しかし、時のイギリスは、政府は経済にできるだけ介入しない「小さな政府」の時代。労働環境は最悪で、子どもも働かないと暮らしていけない家庭が多くいました。その結果、児童労働が爆発的に発生しました。

しかし、子どもの長時間労働や懲罰、訓練や安全具の装着がほとんどなく生じる事故などが多く発生しました。また、資本家と労働者の貧富の格差が開き、共産主義が台頭してきた時代でした。「小さな政府」が疑問視されてきた時代でした。

こういった時代背景があり、工場法が制定され、法律上幼い子どもは雇用できなくなりました。

しかし、産業革命により次第に一世帯あたりの収入が上がっていったことで、子どもを働かせなくてもよくなったことが、児童労働削減にとても効果がありました。子どもを持つ「コスト」が上がり、その結果出生率は下がり、今まで生産の手段だった子どもが、保護の対象になるという価値観の変化が起きました。

イギリス産業革命時の児童労働の変遷の歴史から、児童労働を減らすには、まずは国の経済発展が一番重要であるとわかります。
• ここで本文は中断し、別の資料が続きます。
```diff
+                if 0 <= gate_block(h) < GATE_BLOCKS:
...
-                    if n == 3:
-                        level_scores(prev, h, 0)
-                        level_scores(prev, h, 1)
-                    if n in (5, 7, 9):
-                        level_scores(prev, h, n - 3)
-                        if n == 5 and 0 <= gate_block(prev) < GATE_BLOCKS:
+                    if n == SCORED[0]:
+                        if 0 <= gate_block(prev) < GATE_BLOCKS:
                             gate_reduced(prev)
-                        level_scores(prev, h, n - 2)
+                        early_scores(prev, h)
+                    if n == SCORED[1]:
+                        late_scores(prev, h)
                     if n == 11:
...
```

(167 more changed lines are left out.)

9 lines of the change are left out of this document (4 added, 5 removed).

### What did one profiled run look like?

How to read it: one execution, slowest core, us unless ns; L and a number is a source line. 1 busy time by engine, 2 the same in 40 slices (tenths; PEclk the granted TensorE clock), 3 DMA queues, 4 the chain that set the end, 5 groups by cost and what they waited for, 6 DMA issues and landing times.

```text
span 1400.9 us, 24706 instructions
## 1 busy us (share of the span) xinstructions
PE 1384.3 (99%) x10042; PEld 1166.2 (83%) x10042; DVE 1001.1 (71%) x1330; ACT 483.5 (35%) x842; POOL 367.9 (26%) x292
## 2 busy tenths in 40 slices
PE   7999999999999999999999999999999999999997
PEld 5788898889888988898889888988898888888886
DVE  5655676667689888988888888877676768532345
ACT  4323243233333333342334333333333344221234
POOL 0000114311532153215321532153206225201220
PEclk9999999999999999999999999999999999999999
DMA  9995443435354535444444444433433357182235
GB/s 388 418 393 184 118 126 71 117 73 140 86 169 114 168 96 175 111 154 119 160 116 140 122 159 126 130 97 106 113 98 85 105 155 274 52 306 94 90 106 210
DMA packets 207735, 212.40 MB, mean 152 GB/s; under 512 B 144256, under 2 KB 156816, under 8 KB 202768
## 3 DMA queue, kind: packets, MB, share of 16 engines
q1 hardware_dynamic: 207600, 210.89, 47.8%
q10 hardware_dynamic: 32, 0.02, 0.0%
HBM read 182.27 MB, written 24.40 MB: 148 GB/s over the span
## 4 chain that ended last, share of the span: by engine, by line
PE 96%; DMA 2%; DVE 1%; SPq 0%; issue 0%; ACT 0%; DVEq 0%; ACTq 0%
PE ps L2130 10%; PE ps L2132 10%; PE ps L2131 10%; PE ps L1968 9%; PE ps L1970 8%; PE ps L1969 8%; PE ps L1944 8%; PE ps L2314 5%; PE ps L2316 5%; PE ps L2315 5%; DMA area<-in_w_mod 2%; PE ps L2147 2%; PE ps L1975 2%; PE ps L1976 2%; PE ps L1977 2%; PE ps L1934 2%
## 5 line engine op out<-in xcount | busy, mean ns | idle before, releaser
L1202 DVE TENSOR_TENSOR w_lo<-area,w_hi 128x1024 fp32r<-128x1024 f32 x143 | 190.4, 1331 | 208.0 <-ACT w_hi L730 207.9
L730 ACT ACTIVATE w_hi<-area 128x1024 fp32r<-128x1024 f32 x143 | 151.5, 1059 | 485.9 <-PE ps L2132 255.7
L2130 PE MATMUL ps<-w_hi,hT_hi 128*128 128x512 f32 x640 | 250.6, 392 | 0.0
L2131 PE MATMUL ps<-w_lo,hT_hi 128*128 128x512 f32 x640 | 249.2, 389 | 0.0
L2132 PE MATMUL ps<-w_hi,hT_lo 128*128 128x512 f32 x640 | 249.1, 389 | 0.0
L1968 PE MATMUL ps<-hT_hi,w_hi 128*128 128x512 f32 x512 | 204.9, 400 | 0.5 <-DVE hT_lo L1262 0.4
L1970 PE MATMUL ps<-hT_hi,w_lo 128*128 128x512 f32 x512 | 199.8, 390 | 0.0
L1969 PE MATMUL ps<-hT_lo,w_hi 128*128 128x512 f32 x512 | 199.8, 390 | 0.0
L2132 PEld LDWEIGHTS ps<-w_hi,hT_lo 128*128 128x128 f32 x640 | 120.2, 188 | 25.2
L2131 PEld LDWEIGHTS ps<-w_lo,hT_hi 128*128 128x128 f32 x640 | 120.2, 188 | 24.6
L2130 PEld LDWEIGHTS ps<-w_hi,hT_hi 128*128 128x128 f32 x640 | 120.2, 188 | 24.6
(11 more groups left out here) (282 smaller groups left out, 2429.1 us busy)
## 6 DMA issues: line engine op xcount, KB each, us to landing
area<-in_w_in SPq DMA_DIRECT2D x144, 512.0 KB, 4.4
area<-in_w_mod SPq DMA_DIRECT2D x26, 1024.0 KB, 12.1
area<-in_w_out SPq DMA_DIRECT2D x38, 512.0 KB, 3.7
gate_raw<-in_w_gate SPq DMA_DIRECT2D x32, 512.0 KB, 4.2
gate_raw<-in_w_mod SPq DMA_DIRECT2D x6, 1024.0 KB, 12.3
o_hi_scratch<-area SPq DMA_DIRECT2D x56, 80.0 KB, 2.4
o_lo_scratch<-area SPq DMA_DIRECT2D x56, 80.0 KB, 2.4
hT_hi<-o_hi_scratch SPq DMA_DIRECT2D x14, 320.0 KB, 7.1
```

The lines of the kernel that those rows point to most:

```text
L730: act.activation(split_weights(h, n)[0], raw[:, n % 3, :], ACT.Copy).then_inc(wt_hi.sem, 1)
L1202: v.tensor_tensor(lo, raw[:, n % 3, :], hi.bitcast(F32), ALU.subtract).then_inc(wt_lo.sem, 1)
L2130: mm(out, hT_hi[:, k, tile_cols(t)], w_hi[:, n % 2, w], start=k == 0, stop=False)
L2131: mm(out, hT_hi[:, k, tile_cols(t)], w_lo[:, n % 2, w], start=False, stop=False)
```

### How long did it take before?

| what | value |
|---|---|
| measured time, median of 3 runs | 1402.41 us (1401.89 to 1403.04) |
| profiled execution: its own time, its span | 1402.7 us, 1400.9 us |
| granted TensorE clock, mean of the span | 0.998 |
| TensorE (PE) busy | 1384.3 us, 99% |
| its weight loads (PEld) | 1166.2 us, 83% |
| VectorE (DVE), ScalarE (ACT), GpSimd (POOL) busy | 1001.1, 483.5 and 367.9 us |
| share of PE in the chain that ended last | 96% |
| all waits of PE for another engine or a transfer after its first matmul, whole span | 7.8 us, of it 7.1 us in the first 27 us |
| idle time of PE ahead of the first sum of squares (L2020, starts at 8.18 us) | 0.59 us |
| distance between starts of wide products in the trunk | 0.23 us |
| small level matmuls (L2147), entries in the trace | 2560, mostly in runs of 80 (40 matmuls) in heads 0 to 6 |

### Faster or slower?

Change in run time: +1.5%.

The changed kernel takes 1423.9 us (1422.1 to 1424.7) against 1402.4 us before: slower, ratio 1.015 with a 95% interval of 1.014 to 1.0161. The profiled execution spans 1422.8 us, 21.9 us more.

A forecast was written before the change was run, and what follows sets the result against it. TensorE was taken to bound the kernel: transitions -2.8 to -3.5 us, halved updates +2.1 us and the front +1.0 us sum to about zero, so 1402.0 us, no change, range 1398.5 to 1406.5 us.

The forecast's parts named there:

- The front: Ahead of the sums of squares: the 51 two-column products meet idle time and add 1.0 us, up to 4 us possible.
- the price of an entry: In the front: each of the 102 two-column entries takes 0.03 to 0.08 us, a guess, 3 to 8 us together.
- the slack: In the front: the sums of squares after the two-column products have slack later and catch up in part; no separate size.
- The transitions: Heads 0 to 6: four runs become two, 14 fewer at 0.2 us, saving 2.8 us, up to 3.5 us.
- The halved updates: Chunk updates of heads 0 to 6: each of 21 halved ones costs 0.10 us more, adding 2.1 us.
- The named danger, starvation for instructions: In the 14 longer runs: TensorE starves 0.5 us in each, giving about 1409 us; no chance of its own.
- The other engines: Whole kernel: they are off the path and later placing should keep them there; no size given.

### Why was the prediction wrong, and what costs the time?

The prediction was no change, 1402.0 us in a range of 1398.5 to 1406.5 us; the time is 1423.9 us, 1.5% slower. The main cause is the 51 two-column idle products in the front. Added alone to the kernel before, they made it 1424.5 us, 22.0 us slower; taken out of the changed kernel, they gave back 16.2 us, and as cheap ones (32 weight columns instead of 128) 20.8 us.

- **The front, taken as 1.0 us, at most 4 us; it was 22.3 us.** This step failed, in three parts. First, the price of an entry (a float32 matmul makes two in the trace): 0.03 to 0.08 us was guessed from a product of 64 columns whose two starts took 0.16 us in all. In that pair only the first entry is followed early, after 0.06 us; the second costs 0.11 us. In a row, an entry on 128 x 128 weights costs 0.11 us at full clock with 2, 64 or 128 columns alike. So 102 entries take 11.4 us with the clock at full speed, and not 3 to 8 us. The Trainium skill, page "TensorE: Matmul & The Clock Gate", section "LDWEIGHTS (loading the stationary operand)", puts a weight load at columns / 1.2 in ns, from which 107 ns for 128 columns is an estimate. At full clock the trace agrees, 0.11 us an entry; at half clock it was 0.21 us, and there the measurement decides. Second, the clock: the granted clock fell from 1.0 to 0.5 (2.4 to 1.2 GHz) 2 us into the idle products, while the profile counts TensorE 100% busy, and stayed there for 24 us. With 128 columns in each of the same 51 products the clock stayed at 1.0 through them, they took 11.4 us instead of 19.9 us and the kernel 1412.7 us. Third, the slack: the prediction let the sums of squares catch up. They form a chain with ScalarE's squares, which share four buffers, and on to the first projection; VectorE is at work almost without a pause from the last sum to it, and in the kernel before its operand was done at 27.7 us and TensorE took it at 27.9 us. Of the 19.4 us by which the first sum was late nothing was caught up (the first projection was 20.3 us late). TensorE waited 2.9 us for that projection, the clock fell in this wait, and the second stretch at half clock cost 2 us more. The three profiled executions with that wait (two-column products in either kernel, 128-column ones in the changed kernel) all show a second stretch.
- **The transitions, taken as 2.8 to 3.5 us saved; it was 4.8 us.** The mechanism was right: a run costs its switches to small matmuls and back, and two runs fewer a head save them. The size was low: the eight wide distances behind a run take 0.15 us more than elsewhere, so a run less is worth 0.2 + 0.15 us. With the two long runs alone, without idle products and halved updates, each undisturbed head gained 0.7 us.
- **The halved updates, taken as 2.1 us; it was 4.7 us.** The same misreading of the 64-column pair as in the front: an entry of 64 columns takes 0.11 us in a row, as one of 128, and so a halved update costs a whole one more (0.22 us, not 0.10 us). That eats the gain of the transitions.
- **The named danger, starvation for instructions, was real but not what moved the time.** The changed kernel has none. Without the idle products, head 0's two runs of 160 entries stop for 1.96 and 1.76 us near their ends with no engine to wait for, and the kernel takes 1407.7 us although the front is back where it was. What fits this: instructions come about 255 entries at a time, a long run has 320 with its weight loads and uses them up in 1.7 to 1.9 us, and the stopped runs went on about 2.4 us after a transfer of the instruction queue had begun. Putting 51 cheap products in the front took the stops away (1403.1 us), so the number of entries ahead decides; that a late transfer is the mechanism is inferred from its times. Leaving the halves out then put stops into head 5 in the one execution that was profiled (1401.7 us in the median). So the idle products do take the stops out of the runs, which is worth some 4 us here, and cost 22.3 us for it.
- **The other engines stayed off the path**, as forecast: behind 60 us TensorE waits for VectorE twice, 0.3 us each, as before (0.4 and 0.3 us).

”

 


この記事を読むと

・なぜイギリスの産業革命で児童労働が増えたのか、時代に背景や歴史がわかります

・その児童労働はどのように減っていったかがわかります

・歴史から学ぶことで、現代の児童労働を減らすにはどのようにすればよいか考えるきっかけになります


はじめに

2020年に入っても世界で問題となっている児童労働。児童労働の大半は農村で起きている、と言われていますが、児童労働が飛躍的に増えたのは、子どもでもできる作業が飛躍的に増え、人々が都市へと移った産業革命がきっかけでした。19世紀のイギリス、ヴィクトリア朝時代と呼ばれる時代です。

産業革命で子どもでもできる仕事が爆発的に増えそれゆえ需要も増しました。産業革命以前も児童労働は存在していましたが、実は子どもができる仕事はそこまで多くはありませんでした。


なぜ子どもは雇われていた?

 

1.家庭の貧困で子どもが働く必要があった

産業革命時のイギリスの都市での仕事はたくさん生まれましたが、労働者の生活環境は悲惨なものでした。

一日12から16時間の労働と、生きていくだけでやっとの賃金しかもらえていませんでした。その為、子どもが働き余剰で収入を得る必要がありました。

 

どうして都市では生活できないほど賃金が少ないのに、多くの人々が都市に来たのか?

これは、産業革命自体のきっかけにもなるのですが、「農業革命」とイギリス政府の「囲い込み政策」が影響しています。

産業革命が起きる前の18世紀、農業の技術が飛躍的に進歩し、農家では人手が足りており、それで人々は都市へと移住していきました。これは農業革命といわれています。

また、「囲い込み」と呼ばれる、イギリス政府の政策で、小作農から土地を取り上げ、これにより、今までは地主と自営農しかいなかったものが、地主、農場資本家、農場労働者という三者にかわりました。農場労働者として農村に残ったものもいましたが、人手が足りていた為、農業労働者の賃金が低く、また、仕事に就けないものも多く生まれたため、大部分は都市に流れました。

 

2.雇用主からの需要

雇用主から大人より子どもの労働者が好まれるケースが多くありました。理由は以下の通りです。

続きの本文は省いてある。